Thomas Bridge Wednesday, November 26, 2014

Universal Credit delays risk multi-billion pound bill, say auditors

Delays to the Coalition’s flagship Universal Credit scheme risk creating a multi-million pound bill for the taxpayers, auditors have warned.

Analysis by the National Audit Office (NAO) finds Department for Work and Pensions (DWP) efforts to reset its welfare reform scheme in 2013 have ‘significantly extended’ the timetable for introducing the single benefit nationally – which merges six means-tested payments for working age households.

Concerns raised about the project’s viability early last year prompted adoption of a ‘twin-track’ approach to its IT footing.

While the DWP believes societal benefits will ultimately validate the additional cost of such an approach, the NAO today concluded such potential benefits ‘do not mean Universal Credit will be value for money regardless of how it is implemented and the cost of doing so’.

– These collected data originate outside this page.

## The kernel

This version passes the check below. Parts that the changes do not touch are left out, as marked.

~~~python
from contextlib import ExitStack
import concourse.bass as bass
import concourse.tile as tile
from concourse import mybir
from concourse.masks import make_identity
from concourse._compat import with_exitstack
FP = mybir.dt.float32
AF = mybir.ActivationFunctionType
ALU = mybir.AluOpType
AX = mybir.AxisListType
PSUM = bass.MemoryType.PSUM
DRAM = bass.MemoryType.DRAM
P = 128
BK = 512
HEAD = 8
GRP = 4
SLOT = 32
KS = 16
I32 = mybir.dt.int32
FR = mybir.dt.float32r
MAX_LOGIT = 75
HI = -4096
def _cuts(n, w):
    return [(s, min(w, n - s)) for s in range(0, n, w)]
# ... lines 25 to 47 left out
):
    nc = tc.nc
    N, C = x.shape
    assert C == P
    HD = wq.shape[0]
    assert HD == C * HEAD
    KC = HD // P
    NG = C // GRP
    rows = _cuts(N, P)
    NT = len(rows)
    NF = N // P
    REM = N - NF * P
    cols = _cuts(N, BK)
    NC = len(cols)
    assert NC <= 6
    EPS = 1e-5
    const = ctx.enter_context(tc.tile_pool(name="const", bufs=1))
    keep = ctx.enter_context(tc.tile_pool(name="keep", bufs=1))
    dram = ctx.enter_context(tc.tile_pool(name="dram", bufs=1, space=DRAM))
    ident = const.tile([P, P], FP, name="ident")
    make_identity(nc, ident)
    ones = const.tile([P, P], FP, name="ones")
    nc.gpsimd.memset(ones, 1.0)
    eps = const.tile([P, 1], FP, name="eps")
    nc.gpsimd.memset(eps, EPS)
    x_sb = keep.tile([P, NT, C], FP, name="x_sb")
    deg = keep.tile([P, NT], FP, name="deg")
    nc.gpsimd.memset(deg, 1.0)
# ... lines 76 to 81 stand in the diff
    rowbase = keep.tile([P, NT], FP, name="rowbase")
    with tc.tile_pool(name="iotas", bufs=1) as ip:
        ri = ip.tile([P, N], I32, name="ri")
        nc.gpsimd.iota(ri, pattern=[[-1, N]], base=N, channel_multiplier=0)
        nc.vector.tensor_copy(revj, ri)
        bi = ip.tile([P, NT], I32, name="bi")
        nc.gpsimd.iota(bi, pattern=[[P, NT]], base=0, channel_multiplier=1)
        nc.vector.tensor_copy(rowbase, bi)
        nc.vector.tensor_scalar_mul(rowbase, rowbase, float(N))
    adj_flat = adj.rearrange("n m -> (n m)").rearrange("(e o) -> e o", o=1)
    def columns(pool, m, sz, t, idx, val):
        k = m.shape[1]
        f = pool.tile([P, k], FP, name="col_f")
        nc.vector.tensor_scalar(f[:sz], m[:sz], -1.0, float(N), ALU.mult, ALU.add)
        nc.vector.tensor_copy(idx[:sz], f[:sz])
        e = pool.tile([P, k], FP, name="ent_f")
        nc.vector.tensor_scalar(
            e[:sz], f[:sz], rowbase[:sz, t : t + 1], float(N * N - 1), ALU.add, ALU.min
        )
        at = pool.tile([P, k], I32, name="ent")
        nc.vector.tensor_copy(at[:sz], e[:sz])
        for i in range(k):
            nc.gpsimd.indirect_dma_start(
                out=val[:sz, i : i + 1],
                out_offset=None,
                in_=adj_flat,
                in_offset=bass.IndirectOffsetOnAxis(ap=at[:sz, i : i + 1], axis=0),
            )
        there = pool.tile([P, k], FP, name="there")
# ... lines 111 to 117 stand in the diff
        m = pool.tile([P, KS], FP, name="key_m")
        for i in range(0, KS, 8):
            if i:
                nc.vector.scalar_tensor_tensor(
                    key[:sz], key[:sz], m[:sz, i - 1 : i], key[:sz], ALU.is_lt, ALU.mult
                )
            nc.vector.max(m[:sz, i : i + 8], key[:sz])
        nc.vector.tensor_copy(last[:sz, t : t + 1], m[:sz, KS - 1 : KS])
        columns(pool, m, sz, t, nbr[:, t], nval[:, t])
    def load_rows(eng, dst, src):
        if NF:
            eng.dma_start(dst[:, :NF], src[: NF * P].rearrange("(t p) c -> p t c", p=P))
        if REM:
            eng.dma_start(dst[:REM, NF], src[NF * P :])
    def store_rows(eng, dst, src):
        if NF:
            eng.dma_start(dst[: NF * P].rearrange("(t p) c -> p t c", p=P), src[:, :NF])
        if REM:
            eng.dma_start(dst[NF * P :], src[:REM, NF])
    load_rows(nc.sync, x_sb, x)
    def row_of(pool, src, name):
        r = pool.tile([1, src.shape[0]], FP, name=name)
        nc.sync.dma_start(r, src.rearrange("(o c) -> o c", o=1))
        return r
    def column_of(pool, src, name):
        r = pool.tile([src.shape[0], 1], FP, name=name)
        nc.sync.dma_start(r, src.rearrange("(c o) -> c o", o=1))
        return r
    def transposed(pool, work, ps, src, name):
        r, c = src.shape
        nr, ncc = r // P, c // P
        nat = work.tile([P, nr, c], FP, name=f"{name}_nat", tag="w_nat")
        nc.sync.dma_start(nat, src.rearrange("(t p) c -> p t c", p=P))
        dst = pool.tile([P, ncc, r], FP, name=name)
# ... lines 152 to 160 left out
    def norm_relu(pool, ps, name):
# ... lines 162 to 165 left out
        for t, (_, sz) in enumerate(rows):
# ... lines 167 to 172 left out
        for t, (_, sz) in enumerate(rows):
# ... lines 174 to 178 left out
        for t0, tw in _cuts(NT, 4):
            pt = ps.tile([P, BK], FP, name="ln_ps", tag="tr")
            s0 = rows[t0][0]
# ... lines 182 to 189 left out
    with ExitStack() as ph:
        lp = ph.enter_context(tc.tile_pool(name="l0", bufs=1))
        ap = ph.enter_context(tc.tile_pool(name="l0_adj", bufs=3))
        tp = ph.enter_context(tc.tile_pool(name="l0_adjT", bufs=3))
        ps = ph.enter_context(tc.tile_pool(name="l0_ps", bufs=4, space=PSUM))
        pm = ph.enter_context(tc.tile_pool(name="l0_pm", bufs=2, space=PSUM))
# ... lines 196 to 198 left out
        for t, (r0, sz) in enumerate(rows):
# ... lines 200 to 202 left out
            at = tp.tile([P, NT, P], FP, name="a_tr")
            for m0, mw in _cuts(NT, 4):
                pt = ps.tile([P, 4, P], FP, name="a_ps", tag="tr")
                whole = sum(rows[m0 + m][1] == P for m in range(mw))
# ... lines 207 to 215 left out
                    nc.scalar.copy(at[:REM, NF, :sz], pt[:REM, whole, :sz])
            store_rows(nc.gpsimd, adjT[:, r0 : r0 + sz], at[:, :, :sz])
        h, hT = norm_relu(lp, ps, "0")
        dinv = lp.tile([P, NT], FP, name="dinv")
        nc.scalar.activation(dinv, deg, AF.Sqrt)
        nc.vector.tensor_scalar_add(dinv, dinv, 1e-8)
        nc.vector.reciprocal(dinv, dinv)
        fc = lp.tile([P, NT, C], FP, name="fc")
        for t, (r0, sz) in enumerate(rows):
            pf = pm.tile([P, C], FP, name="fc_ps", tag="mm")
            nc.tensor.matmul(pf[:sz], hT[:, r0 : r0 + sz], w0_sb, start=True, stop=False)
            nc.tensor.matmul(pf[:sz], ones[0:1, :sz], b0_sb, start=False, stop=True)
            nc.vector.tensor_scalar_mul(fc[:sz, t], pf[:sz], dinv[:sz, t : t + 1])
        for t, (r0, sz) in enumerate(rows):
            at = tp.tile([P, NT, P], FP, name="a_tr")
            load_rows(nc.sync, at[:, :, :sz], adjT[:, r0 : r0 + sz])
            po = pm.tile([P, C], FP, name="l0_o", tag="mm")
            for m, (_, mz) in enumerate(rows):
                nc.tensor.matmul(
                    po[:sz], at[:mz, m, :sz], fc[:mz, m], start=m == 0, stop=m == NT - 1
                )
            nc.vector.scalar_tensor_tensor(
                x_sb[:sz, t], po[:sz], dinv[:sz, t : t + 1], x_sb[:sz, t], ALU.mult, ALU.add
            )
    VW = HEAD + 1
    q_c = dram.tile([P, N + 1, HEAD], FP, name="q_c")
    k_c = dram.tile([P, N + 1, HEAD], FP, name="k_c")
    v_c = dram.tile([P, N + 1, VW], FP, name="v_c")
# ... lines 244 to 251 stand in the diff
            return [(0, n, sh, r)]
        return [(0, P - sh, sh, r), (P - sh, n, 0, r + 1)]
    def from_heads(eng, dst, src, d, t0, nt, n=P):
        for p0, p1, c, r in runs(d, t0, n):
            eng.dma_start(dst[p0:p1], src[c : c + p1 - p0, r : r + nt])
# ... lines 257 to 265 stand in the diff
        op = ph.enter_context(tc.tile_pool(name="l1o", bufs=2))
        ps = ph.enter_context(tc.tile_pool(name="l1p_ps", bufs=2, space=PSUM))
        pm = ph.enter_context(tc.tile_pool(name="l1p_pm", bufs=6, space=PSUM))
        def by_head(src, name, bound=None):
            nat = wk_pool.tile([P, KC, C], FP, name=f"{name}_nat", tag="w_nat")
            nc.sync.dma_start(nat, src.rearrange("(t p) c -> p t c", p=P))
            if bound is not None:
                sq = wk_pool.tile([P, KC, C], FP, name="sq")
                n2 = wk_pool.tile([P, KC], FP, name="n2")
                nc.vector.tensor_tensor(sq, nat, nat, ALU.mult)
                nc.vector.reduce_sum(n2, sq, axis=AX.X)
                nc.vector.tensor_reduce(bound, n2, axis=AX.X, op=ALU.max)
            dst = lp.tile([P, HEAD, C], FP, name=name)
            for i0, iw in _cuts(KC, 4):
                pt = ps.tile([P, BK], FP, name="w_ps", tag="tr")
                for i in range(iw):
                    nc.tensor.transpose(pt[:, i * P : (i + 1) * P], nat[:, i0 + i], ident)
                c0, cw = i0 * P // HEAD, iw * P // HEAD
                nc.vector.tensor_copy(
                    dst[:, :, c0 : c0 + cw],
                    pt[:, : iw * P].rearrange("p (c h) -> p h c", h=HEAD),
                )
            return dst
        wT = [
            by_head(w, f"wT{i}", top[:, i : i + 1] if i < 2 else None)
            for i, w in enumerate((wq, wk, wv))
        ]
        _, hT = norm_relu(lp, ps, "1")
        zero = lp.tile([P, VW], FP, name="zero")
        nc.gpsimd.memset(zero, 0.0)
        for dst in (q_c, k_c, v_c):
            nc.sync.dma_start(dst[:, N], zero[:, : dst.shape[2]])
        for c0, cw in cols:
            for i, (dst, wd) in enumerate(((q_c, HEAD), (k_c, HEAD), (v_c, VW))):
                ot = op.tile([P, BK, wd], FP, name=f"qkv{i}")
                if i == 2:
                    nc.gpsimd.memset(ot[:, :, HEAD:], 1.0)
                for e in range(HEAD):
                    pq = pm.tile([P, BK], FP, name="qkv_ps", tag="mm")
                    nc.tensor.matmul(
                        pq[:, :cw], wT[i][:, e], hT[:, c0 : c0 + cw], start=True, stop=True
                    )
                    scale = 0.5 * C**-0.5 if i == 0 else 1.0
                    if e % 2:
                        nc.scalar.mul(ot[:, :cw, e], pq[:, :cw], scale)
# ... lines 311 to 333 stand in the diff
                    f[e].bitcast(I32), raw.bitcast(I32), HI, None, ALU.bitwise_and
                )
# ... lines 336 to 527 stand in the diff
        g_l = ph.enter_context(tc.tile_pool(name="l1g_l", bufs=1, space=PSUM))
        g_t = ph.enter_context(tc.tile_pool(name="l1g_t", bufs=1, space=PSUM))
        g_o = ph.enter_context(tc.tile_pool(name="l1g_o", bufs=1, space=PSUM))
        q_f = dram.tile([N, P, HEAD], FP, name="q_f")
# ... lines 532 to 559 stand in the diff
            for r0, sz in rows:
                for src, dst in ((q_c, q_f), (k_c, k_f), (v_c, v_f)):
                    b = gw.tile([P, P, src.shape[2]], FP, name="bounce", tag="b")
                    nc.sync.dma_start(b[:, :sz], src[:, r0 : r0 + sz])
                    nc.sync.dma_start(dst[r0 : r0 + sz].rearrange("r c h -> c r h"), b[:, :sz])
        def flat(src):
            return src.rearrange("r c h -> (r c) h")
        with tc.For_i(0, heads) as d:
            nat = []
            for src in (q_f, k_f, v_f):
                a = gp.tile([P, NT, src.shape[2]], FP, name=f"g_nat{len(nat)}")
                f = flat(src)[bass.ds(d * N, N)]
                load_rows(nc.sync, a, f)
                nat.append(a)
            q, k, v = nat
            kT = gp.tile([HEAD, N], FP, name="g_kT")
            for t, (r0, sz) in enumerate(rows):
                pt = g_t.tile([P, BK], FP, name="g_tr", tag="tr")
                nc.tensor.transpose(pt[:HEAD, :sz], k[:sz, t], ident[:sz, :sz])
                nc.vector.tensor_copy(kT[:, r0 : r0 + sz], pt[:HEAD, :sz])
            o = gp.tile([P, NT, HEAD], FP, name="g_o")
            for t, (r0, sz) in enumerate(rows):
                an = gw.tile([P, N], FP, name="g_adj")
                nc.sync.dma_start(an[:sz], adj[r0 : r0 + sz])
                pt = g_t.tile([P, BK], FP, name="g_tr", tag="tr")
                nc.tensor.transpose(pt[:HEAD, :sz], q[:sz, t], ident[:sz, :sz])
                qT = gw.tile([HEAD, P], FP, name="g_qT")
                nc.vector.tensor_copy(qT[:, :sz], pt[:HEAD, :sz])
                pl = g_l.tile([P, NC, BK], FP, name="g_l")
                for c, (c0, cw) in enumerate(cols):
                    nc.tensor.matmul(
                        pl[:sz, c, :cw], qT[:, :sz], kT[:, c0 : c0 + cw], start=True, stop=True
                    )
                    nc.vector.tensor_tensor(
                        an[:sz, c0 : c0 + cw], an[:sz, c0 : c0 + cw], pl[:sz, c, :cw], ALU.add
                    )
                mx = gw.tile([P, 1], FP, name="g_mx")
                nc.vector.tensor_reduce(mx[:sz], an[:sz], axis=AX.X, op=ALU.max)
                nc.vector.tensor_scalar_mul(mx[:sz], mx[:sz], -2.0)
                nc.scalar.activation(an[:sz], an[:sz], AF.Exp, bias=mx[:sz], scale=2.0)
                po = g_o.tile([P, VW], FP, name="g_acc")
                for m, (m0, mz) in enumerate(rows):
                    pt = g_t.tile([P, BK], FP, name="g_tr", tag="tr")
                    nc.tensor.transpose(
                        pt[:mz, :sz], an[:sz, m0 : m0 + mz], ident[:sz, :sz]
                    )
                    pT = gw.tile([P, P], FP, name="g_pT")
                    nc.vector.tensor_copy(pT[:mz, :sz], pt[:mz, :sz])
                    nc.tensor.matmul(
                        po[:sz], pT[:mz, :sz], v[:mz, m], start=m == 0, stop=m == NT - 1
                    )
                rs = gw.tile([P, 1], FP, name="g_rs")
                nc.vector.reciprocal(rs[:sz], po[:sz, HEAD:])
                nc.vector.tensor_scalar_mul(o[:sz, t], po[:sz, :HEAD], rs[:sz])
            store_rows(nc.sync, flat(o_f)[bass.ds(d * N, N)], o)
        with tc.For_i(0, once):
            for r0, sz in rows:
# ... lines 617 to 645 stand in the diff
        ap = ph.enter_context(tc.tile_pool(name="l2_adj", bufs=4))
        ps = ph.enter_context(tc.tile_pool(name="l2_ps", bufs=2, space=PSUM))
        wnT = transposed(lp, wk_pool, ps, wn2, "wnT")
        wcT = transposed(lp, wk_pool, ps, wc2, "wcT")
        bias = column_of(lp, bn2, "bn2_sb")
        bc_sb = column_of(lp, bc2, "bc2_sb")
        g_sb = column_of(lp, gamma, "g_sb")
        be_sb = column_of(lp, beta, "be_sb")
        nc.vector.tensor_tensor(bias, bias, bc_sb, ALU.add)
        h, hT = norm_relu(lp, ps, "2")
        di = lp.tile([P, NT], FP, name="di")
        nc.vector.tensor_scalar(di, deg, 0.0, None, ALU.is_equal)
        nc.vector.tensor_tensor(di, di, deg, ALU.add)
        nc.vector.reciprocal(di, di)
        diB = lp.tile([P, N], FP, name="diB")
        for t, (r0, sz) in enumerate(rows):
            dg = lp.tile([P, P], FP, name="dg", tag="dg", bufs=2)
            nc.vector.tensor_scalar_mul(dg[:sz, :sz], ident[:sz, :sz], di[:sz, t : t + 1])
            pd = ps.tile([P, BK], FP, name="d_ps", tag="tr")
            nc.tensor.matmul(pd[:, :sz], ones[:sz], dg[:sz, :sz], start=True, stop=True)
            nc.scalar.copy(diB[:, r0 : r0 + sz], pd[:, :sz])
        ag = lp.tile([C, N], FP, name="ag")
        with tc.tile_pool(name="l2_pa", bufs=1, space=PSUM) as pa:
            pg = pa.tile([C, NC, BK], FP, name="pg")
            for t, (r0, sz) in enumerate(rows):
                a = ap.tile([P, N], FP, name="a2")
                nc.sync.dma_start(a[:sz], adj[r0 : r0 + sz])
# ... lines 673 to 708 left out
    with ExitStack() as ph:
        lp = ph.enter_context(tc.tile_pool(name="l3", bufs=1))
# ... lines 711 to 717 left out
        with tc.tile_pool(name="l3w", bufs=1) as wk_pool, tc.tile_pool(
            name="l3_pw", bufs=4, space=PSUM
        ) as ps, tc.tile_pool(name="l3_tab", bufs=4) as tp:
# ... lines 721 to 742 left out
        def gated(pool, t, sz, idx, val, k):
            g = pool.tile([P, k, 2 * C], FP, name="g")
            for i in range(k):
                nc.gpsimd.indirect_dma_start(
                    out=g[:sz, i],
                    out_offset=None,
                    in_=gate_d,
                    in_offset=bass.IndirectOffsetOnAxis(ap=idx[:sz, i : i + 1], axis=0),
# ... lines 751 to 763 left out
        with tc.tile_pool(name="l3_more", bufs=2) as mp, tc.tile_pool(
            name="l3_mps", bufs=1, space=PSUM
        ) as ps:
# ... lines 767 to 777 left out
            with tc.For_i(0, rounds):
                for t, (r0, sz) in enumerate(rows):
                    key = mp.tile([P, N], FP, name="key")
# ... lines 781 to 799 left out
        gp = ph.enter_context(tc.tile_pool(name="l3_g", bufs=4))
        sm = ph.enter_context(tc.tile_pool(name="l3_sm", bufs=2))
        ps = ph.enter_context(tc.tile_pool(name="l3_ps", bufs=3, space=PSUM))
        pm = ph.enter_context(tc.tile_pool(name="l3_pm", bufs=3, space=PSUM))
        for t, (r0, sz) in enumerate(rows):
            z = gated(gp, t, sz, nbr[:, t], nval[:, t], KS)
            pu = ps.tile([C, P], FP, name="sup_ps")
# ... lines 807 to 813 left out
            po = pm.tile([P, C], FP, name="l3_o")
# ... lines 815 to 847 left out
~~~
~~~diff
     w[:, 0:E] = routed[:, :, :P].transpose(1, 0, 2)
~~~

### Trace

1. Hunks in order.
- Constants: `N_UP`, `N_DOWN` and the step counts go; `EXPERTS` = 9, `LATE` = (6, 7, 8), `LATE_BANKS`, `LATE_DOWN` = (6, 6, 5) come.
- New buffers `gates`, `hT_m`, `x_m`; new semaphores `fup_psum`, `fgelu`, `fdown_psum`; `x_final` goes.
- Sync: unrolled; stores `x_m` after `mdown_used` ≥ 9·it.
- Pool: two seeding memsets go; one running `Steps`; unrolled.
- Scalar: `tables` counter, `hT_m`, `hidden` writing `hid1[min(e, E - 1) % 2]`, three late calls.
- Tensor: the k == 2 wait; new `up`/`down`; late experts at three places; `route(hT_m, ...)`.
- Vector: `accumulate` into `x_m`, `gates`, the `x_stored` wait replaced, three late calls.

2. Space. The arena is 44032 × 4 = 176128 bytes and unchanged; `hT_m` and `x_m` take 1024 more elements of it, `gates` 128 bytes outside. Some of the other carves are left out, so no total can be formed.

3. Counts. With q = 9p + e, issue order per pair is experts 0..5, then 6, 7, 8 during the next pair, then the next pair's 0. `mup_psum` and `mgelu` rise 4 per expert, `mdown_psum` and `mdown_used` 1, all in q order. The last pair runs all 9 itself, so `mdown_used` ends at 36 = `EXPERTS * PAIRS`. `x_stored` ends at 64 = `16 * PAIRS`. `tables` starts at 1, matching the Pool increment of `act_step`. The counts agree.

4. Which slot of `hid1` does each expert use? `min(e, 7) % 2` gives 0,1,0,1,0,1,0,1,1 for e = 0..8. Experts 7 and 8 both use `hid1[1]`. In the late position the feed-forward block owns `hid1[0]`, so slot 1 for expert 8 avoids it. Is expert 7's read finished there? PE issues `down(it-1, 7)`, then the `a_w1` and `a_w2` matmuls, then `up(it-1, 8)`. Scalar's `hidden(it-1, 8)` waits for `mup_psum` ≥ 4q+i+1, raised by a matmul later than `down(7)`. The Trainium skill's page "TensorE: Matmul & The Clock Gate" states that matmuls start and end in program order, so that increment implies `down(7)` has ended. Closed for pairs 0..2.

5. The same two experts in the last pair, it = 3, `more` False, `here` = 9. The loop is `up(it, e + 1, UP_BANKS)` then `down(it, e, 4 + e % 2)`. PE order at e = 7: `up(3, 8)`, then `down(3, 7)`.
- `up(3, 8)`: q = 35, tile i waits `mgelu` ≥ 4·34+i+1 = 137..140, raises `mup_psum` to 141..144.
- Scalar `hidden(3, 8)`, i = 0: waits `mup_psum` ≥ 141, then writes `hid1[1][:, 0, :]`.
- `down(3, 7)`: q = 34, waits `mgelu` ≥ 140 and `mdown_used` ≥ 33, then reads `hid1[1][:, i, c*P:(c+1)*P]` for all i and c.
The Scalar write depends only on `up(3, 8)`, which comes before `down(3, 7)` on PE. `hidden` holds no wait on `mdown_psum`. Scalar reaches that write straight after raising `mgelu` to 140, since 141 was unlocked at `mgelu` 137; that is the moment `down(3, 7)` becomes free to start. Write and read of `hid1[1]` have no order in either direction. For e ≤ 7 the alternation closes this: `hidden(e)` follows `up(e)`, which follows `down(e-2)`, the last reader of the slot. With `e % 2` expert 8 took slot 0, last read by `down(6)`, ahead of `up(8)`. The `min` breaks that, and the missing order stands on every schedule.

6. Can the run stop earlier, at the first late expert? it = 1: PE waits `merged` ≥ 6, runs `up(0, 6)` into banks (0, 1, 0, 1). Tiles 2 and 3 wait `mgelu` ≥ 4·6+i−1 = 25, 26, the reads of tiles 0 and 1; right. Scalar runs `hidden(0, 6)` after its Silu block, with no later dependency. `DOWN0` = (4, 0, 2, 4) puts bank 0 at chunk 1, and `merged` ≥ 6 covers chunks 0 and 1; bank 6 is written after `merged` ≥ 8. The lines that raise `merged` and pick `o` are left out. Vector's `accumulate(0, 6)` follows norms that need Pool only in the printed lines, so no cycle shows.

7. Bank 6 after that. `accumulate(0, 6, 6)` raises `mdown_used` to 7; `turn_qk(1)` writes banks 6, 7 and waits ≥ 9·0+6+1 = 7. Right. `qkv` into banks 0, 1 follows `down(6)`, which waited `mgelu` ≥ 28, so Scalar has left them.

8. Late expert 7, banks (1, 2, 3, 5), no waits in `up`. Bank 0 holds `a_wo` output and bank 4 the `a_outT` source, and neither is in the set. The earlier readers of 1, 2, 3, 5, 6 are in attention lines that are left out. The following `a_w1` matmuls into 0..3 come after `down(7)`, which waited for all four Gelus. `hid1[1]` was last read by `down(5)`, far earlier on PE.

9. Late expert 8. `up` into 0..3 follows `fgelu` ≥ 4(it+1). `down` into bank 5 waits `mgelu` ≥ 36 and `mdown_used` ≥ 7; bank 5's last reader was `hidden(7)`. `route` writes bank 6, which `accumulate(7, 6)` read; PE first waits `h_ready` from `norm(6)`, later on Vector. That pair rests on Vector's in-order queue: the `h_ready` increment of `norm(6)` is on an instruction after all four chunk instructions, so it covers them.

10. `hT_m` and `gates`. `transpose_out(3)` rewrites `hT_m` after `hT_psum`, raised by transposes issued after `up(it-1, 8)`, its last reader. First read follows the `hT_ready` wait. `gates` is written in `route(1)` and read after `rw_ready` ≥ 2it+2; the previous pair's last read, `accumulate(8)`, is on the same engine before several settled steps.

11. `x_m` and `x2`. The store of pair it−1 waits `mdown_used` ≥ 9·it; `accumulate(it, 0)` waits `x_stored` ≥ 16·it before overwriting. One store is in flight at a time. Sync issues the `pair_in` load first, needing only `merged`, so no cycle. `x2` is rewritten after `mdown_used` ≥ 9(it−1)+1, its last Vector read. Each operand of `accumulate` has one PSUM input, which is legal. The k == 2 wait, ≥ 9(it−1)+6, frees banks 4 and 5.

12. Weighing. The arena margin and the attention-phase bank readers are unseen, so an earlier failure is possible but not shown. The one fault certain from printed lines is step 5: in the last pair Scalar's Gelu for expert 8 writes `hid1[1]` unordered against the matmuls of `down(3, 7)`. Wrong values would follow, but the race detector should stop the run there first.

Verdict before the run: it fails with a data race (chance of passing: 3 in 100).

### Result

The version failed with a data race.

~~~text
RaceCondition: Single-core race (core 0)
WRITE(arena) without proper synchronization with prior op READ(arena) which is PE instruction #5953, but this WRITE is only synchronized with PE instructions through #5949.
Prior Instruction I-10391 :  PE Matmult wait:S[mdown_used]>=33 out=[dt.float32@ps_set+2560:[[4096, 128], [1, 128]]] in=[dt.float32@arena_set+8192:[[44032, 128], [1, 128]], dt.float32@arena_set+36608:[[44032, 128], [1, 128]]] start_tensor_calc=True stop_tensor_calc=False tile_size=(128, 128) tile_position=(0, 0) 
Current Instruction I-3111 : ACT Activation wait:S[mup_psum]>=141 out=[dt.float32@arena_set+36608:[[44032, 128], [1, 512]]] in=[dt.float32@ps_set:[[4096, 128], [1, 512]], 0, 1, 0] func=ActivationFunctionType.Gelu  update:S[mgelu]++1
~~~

The DWP was ultimately forced to extend its timetable for the programme after fears it was unlikely that over one million tax credits claimants could be transferred to the system by April 2016 as planned.

Since the reset, a ‘test and learn’ approach has seen the department rolling out its live service while simultaneously developing the digital service.

Yet the NAO stated delays to the programme’s digital service meant the current timetable remained ‘challenging’. Auditors also pointed out that no contingency plan was currently in place should the digital service fail.

It is predicted that the DWP could be forced to pay an additional £2.8bn in staff costs if it was to use the live systems instead of its digital service.

Amyas Morse, head of the National Audit Office, said: ‘The DWP has reset Universal Credit on a sounder basis but at significant cost, by extending the time for implementation and choosing a more expensive approach. It is now vital that the department quickly establish clear goals for delivering the programme, in terms of cost, time and functionality, against which it can be held to account.’

Commenting on the report, Margaret Hodge, chair of the committee of public accounts, said: ‘The Department’s unacceptably poor management of this programme has wasted time and taxpayers’ money, with a staggering £600m spent in 4 years just to get to the first stage of business case sign-off.

‘Now the department is throwing good money after bad by introducing a short-term fix with no adequate plan for delivery, insufficient skills and unclear milestones to measure progress against. The transfer of all claimants on to Universal Credit will not now be completed until after the end of 2019.’

A DWP spokesman said the economy would benefit by £7bn each year once Universal Credit was fully adopted, with three million families being on average £177 a month better off.